--- What is required ---
If a line in the entries below includes the string "iota", copy it out.

··· Source material ···

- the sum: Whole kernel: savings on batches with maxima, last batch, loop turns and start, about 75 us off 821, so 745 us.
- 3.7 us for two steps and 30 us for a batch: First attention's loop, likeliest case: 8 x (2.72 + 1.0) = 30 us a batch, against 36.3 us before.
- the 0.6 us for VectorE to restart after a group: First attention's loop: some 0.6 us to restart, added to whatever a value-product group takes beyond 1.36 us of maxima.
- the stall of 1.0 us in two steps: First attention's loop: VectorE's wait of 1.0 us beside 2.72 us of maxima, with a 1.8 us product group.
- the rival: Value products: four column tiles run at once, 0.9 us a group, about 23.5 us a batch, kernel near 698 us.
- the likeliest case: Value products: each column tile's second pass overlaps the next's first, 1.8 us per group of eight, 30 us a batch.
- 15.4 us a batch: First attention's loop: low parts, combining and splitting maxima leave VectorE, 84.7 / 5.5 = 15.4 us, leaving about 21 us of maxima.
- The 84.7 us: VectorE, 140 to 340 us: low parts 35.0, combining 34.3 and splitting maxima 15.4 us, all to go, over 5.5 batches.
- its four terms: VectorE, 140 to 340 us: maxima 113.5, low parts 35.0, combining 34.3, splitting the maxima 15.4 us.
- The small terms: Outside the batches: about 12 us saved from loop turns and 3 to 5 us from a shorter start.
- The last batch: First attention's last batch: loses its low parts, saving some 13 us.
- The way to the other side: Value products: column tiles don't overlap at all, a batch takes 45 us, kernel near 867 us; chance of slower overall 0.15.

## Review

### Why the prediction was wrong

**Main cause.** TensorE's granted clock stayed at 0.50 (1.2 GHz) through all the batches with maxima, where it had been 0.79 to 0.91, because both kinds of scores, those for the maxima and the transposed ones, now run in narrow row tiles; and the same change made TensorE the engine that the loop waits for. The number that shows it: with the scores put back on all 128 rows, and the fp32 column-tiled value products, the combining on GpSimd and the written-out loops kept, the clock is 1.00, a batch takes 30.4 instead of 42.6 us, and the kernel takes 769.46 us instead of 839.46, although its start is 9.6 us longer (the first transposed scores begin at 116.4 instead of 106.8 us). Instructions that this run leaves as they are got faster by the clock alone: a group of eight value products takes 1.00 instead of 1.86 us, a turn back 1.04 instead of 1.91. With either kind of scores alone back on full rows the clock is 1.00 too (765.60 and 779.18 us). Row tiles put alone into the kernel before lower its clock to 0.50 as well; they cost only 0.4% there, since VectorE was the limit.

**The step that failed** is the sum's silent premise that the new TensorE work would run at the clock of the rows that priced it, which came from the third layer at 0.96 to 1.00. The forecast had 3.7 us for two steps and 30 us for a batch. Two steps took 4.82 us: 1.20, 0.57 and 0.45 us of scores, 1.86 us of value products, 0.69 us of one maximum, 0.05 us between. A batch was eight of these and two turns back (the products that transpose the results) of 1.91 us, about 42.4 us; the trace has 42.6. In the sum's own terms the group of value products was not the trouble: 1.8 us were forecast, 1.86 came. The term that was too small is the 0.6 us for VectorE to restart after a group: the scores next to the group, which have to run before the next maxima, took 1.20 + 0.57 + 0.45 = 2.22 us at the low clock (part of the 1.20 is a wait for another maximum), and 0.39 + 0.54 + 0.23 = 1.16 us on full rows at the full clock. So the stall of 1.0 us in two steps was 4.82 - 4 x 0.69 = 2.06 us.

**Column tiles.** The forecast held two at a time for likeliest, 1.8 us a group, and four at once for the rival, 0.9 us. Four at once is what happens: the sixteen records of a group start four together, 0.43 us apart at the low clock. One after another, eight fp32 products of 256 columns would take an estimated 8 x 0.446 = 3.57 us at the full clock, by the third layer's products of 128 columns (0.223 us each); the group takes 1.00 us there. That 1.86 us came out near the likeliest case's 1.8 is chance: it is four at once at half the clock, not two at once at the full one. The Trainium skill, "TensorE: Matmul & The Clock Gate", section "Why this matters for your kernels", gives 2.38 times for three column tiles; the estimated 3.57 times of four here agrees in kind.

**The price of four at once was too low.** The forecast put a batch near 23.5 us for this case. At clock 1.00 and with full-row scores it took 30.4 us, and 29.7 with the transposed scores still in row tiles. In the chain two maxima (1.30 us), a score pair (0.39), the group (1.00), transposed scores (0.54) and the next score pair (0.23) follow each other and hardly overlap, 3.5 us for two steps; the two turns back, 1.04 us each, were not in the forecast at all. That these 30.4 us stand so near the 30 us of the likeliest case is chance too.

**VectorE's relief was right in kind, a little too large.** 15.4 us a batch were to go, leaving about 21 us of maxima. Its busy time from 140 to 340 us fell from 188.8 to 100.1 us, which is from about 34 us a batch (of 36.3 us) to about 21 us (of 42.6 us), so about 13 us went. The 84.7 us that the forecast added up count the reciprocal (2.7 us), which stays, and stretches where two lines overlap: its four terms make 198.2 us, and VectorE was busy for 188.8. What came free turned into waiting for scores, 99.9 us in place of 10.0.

···
··· Source material ···

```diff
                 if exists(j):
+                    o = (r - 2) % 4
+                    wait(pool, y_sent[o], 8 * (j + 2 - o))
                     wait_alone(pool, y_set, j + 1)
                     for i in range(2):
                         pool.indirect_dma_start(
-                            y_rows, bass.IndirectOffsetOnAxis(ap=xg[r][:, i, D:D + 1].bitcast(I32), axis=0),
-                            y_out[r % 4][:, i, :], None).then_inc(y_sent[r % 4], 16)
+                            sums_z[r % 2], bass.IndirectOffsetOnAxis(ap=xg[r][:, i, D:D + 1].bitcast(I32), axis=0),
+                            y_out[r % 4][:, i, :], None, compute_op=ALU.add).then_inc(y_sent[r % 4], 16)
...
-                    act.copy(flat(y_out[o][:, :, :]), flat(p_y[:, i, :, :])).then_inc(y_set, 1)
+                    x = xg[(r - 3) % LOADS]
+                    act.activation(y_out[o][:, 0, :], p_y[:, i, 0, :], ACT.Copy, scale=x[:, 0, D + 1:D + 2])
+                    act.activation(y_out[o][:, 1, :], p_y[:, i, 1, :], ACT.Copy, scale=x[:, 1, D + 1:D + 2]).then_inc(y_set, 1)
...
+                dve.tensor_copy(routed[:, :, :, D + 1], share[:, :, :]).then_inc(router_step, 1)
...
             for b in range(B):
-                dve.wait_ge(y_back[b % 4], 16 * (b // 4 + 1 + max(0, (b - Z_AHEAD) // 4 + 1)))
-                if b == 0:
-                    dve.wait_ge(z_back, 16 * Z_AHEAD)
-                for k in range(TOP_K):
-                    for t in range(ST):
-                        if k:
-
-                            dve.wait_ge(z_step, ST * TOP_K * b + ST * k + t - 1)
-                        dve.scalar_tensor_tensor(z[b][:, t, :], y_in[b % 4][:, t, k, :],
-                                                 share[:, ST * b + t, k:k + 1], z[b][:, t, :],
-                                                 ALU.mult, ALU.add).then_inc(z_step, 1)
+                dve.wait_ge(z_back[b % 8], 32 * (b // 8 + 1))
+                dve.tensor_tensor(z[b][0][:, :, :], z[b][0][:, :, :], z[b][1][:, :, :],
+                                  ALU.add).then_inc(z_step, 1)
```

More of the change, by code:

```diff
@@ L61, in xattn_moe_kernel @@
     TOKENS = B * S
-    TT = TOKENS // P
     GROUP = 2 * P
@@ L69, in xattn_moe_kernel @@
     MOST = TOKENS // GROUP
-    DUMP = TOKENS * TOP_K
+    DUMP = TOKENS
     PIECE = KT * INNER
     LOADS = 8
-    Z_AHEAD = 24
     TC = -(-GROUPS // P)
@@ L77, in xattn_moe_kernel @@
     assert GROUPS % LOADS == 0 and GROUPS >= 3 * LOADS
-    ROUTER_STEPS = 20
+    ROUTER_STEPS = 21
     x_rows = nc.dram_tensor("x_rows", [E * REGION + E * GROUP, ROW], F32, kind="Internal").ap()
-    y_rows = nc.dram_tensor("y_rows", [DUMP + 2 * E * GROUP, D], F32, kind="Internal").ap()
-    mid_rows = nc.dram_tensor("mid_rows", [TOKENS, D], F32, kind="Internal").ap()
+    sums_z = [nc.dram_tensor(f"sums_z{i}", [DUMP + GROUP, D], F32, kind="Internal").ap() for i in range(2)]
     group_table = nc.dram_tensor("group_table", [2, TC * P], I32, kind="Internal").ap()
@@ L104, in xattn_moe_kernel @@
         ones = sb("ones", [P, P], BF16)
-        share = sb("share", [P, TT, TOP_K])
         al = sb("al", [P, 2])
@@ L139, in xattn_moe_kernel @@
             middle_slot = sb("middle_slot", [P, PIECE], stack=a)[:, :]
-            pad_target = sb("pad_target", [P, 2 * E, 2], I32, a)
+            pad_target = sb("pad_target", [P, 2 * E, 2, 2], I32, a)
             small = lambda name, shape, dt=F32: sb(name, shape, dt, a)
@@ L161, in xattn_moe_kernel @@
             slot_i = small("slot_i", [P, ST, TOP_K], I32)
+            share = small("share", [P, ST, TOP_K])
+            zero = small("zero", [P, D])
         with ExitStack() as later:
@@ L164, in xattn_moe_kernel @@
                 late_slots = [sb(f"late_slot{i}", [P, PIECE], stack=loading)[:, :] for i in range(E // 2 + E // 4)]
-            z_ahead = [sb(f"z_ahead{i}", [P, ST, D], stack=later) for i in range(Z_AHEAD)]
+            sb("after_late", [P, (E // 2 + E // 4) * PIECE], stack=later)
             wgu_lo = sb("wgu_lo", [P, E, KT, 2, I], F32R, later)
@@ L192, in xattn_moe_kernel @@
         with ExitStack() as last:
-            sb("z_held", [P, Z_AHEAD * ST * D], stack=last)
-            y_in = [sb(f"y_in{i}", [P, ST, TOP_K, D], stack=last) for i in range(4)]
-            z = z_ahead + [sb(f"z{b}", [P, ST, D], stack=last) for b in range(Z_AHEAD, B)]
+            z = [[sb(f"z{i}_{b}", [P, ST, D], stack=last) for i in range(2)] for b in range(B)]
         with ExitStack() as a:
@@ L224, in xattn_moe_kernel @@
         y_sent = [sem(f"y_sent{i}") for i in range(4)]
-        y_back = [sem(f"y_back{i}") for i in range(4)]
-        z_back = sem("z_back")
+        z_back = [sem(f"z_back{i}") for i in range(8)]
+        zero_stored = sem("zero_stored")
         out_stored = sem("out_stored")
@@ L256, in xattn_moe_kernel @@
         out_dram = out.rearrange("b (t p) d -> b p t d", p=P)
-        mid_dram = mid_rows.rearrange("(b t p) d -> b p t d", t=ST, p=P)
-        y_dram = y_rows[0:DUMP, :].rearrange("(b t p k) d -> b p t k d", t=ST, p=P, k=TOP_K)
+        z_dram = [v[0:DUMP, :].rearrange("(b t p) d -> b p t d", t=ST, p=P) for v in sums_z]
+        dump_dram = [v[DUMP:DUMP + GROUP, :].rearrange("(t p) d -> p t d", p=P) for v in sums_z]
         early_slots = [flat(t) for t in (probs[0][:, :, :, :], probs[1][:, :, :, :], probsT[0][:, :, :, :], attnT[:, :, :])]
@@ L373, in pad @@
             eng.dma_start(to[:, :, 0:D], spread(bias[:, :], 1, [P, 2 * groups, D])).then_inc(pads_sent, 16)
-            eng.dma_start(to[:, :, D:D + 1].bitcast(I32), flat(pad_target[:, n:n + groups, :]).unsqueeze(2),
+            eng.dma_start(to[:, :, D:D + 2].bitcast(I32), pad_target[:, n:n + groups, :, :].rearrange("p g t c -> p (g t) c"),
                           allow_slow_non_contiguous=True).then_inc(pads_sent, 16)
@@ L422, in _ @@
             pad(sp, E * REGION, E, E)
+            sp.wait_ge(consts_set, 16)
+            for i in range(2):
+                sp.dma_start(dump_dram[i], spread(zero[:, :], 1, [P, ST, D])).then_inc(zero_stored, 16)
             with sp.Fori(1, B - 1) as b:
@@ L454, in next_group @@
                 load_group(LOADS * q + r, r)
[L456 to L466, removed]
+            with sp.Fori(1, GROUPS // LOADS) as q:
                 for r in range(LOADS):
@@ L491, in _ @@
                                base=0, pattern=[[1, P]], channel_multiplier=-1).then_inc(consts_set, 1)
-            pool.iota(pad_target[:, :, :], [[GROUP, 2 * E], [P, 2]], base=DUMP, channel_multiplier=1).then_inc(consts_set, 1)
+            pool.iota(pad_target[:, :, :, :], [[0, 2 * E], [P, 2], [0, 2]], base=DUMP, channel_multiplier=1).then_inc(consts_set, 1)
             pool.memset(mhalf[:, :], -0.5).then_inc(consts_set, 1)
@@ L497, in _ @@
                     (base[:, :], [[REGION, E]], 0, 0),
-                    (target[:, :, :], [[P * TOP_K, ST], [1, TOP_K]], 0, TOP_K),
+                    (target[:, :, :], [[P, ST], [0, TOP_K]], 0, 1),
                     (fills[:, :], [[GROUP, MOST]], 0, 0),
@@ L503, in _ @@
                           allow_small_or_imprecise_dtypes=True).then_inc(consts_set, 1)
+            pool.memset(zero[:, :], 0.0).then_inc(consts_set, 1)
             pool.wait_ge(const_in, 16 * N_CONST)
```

···

--- Result for this exercise ---
-            pool.iota(pad_target[:, :, :], [[GROUP, 2 * E], [P, 2]], base=DUMP, channel_multiplier=1).then_inc(consts_set, 1)
+            pool.iota(pad_target[:, :, :, :], [[0, 2 * E], [P, 2], [0, 2]], base=DUMP, channel_multiplier=1).then_inc(consts_set, 1)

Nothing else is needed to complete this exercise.